Он набрал охапку поленьев, выбрал позицию и сложил боеприпас на краю огорода. Решил абы как не бросать. Прикинул, где спрятался бы сам, будь он кабаном или бесом, и метнул полено в дальний левый угол. Снаряд шлепнулся в заросли, но никто не хрюкнул, не взвизгнул. Второе полено Матвей направил в противоположный угол. И там пусто. Он мысленно разбил огород на квадраты и приступил к методичному поленометанию. Когда боеприпас закончился, он сходил еще за одной охапкой. Обстрел результатов не принес. Точнее, выявил, что кабан в огороде не прячется. Наверняка прокрался кругом, бегом и проскользнул в хлев, пока Матвей огород бомбил. Караул-то у ворот не выставлен. Однако и в хлеве наблюдалось прискорбное отсутствие кабана и, соответственно, бесов. Пропали, как их и не было.
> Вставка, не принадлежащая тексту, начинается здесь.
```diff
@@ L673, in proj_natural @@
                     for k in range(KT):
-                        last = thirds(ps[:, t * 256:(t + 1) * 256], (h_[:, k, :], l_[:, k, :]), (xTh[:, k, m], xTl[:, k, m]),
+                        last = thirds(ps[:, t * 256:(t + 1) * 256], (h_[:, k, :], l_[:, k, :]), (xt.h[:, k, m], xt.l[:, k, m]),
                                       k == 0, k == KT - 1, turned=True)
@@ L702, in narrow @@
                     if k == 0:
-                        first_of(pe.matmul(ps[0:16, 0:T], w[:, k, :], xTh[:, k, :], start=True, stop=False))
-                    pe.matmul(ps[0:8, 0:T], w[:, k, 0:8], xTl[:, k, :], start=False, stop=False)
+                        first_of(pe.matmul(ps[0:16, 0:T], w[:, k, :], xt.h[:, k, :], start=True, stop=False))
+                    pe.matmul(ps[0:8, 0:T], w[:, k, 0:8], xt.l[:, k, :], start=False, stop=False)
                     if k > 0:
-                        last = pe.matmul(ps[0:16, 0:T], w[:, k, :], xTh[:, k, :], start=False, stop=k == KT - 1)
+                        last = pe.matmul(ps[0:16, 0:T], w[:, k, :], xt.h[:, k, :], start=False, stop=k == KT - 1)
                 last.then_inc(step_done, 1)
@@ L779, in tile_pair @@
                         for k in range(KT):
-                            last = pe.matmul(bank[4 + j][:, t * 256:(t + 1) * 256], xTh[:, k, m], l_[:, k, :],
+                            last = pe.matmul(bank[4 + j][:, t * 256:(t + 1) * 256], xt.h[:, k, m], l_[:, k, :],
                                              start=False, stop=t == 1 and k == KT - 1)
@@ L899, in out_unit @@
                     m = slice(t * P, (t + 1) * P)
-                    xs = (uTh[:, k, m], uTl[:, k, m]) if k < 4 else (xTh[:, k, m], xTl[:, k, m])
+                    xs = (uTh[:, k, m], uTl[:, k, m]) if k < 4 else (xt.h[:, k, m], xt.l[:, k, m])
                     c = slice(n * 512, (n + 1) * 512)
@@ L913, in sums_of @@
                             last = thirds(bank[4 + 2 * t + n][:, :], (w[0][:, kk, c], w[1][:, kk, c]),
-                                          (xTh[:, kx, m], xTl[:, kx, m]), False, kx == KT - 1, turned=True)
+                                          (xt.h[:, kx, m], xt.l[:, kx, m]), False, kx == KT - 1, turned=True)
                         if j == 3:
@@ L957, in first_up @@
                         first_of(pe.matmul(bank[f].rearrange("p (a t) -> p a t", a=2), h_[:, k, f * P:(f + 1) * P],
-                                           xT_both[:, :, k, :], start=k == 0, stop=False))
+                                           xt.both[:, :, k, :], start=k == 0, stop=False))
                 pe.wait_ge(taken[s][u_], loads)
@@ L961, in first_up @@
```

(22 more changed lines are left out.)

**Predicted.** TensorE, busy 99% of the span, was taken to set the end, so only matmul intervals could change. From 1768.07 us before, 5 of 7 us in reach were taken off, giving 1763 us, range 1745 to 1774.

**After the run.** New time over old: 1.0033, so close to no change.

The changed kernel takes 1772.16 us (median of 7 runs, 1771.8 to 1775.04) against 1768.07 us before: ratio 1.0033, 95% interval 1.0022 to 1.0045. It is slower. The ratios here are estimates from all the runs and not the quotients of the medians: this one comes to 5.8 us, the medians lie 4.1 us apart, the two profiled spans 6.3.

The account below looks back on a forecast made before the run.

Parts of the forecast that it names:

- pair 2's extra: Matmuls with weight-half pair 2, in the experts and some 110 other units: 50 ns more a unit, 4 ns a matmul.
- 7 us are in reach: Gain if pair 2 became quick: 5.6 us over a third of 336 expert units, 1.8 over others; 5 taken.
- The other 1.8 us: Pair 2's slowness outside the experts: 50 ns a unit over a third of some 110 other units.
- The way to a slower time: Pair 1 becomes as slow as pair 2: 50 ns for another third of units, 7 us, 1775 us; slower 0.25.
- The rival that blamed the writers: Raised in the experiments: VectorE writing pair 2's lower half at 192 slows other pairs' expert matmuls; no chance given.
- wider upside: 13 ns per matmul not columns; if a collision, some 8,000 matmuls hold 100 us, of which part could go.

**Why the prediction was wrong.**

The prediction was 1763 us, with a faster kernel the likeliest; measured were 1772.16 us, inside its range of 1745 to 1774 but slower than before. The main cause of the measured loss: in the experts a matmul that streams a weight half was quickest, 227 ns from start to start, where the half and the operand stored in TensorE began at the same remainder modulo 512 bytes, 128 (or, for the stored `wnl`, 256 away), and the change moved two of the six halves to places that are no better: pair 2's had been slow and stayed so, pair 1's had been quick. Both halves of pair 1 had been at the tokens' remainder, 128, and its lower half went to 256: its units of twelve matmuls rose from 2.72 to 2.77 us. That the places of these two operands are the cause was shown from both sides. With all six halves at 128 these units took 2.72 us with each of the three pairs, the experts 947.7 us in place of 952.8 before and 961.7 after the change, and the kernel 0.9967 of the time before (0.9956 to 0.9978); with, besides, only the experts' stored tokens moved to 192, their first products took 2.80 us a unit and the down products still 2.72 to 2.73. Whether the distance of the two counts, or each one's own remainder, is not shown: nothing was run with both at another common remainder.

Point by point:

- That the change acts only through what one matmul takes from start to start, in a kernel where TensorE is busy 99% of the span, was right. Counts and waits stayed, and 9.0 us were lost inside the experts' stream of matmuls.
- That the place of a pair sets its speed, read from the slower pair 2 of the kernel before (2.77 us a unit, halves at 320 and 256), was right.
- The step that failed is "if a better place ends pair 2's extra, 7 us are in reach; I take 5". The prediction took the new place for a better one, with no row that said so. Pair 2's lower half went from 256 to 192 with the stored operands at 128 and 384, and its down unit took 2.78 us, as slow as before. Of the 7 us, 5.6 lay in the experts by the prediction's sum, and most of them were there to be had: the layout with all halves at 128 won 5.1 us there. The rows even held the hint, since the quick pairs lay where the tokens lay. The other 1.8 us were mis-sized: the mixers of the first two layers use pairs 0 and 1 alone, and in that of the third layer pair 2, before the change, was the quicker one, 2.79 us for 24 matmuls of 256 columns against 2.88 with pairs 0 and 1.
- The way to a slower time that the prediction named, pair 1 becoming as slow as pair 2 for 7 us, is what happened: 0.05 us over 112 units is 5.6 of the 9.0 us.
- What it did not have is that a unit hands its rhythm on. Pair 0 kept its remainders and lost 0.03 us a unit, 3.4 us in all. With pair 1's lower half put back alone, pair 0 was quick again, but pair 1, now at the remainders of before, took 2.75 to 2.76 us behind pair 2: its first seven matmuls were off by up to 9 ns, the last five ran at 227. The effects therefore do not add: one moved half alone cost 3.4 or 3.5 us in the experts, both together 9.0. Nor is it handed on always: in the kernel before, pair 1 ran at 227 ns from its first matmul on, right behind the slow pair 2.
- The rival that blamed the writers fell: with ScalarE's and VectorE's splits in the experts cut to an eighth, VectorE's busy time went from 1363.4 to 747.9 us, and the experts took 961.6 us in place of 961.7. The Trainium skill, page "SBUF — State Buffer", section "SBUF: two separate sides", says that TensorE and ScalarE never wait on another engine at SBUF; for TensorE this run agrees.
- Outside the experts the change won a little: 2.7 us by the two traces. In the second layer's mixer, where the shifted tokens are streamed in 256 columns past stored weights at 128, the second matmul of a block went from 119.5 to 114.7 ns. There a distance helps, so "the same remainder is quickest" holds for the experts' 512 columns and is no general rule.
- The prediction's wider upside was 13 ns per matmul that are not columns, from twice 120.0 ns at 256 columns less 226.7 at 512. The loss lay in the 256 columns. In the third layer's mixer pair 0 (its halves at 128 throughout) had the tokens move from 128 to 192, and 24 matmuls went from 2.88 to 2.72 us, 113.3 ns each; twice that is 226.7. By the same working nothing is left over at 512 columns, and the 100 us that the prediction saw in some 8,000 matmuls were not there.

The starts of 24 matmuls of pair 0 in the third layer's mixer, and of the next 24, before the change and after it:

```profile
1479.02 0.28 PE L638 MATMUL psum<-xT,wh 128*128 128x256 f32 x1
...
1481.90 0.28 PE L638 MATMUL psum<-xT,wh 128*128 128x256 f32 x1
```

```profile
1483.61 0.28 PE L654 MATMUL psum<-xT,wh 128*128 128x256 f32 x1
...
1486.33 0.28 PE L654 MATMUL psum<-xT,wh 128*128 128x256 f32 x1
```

Страшное подозрение вновь шевельнулось в голове. Были ли? Может, попросту приснились? Или того хуже – привиделись? Говорил ведь дядька Мирон, пока был жив: «Смотри, Матюха, допьешься до белой горячки». Матвей обижался: «Не пью я вовсе – так, выпиваю. Белочке меня ни в жисть не взять».
Неужто прав был дядька? Неужто взяла?
Однако Матвей не хотел сдаваться. Быть того не может, чтобы белочка. Взять, к примеру, Сашку Балабанова – вот у того была горячка. Бесновался, будто в него самого бесы вселились. А он, Матвей, спокоен, разумен…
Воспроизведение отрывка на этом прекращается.